Lincoln Electric's software-based weld training system, VRTEX, that immerses students in a virtual reality environment.Flexibility is a key component of the Acorn program, adds Campbell. The program is available to schools offering pre-employment programs, can be used in the apprenticeship model and it’s available to companies too.

“We have a mandate, funded fully by industry, to provide industry with what industry needs, and that’s qualified welders. Companies don’t want to pay a headhunter in Newfoundland to find a welder to send to BC for testing. We have a database of everyone tested the same way so employers can, for the first time, truly compare apples to apples.”

The Canadian welder
According to industry statistics, there are approximately 22,000 welders created in Canada each year with about half of them trained in Alberta.

“From a training perspective, Alberta, to its credit, has been the only province, prior to recent times, to formalize the training of welders,” explains CWB’s Campbell. Alberta’s development of a regulated welding trade tied to a strong apprentice program has allowed Alberta to control the quality of welders in that province. In Alberta, this has worked well, but the concern, says Campbell, is that “the other half of the current pool of new Canadian welders, those outside of Alberta, are not being trained or assessed in a standardized way. Each province or even each school board is doing its own thing, pulling course material from whatever source is available, testing as they see fit.”
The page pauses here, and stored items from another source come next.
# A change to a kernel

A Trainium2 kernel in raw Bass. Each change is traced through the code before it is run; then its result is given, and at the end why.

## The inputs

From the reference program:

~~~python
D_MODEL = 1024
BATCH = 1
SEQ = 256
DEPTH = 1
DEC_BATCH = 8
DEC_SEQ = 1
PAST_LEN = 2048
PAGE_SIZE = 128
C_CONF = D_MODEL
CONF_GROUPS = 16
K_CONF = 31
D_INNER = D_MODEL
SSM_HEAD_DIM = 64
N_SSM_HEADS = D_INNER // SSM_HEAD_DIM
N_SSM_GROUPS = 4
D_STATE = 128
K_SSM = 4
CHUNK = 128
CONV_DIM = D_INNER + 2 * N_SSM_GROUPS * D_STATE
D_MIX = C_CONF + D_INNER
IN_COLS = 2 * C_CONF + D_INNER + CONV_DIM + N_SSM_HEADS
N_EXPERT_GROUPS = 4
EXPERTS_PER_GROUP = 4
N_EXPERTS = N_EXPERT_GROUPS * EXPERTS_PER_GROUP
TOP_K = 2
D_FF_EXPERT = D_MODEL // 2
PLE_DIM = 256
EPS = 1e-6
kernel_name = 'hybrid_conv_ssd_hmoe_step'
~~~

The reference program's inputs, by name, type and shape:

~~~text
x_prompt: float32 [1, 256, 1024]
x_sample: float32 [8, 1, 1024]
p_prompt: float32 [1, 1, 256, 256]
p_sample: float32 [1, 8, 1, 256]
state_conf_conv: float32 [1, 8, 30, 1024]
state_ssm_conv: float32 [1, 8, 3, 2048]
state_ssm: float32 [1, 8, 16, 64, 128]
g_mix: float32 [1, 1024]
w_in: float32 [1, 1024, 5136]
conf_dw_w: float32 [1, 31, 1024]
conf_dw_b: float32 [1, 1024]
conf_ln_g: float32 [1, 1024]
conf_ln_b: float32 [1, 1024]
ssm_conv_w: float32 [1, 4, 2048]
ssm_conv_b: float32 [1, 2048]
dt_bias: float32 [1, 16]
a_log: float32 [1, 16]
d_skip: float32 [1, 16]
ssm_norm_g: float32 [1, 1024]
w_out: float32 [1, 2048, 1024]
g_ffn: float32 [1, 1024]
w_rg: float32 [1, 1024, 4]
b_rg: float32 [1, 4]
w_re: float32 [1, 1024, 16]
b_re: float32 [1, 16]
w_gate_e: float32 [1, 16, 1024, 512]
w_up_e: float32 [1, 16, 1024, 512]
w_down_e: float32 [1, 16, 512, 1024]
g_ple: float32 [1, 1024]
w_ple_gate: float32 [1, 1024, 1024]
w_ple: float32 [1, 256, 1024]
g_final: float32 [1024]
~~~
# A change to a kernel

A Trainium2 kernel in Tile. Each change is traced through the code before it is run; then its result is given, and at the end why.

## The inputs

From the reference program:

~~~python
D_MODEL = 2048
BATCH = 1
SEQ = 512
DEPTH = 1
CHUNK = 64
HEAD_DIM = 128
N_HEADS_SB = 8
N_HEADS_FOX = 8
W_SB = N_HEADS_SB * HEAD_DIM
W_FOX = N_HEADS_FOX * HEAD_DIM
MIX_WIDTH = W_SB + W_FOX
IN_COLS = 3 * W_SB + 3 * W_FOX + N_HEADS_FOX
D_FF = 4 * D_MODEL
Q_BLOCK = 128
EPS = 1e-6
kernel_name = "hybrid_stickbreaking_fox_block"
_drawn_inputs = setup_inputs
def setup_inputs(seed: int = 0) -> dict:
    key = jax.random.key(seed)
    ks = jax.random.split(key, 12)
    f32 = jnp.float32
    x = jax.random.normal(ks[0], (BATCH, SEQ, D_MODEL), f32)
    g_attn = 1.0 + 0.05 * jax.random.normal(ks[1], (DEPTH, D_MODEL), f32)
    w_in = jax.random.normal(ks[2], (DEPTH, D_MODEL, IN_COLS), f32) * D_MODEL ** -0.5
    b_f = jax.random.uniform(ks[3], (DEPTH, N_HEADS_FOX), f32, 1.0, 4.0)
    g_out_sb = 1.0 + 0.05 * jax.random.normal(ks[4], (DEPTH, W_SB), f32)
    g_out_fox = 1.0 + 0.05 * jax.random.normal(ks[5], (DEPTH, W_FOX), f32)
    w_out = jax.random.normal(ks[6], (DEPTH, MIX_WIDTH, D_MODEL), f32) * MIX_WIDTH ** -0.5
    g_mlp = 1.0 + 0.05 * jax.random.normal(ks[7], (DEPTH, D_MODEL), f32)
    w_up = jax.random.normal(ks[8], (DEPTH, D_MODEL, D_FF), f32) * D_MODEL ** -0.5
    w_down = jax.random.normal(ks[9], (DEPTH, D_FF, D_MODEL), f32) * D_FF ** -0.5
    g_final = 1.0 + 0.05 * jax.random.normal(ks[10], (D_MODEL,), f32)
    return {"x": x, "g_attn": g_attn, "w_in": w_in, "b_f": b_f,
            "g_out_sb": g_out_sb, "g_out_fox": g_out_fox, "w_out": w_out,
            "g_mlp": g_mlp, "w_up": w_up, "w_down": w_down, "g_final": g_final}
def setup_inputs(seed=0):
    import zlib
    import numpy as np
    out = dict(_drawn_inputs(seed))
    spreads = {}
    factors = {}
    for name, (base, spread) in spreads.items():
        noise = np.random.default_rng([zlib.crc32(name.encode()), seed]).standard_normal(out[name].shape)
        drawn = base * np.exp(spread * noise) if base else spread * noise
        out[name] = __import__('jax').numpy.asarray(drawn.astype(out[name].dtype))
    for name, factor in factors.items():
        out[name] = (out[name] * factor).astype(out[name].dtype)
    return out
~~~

With the demand for welders in Alberta now in rapid decline, it means that an increasing percentage of Alberta trained journeymen and journeywomen welders will now be competing with welders from the rest of Canada for jobs outside of their home province. As such, job portability is going to be a key issue, says Campbell.

“In the historic absence of a national program, Federal initiatives such as Canada’s Red Seal Welder have been developed to attempt to bridge cross-provincial job portability and skills recognition, at least at the journeyperson level. As good as this is, the program only defines what needs to be implemented, but not what is actually implemented. This once again leaves it up to the provinces to figure out what training content is used and how welders are tested, and as a result what they need to “police” within their own borders with respect to who can work there.”

For example, according to the Government of Alberta’s Apprenticeship and Industry Training, welders from other provinces and territories can work in Alberta only if they hold a certificate or license recognized by the government, such as an Alberta Certificate of Completion of Apprenticeship, the Alberta Certificate of Proficiency, the Alberta Journeyman Certificate,
and the Alberta Qualification Certificate. So, if you’re a welder from Ontario with an Ontario Certificate of Apprenticeship, it may not be recognized as a certificate at a journeyperson level, and would be subject to a prior learning assessment to
obtain official placement.

Campbell says that currently, welders who want to work outside their own province are encouraged to challenge their Red Seal and qualify for appropriate nationally recognized trades tickets (ASME, CWB, etc.). “Before seeking employment outsidetheir home province they should talk directly with industry and provincial regulators to understand the requirements under which they may be required to work.”